## [Work request]
Give the number of lines in the listing that hold the word "clock". Write nothing but that number.

## [Source material]
****************
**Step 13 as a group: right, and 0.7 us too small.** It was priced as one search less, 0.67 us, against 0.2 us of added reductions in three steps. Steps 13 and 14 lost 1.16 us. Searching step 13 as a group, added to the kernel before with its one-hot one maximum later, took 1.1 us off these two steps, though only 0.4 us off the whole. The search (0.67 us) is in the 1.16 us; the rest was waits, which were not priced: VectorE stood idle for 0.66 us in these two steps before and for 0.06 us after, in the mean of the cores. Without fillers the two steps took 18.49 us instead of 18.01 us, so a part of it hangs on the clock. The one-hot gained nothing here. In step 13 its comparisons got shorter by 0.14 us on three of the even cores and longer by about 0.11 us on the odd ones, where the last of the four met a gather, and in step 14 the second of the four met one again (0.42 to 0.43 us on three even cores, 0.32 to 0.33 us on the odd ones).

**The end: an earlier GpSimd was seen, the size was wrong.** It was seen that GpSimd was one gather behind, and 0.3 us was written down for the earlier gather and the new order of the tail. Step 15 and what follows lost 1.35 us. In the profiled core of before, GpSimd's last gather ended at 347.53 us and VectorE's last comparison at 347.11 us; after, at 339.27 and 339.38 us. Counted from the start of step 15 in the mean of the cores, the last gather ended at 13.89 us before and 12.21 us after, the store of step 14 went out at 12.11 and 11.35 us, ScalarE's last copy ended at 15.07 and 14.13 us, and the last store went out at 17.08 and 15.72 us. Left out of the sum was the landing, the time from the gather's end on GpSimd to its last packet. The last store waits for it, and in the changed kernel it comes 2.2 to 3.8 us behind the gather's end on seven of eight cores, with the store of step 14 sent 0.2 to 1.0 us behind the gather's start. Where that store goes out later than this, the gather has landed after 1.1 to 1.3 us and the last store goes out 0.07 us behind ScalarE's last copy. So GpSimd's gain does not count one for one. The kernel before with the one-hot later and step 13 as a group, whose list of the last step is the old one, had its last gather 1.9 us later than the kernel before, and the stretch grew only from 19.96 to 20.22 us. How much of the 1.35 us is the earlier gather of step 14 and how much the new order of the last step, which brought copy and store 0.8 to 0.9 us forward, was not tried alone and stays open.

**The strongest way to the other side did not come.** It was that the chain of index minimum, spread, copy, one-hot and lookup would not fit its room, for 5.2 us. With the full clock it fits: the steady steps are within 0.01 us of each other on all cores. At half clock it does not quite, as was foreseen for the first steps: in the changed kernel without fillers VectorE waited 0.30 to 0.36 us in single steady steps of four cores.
****************
## [Exercise solution]
2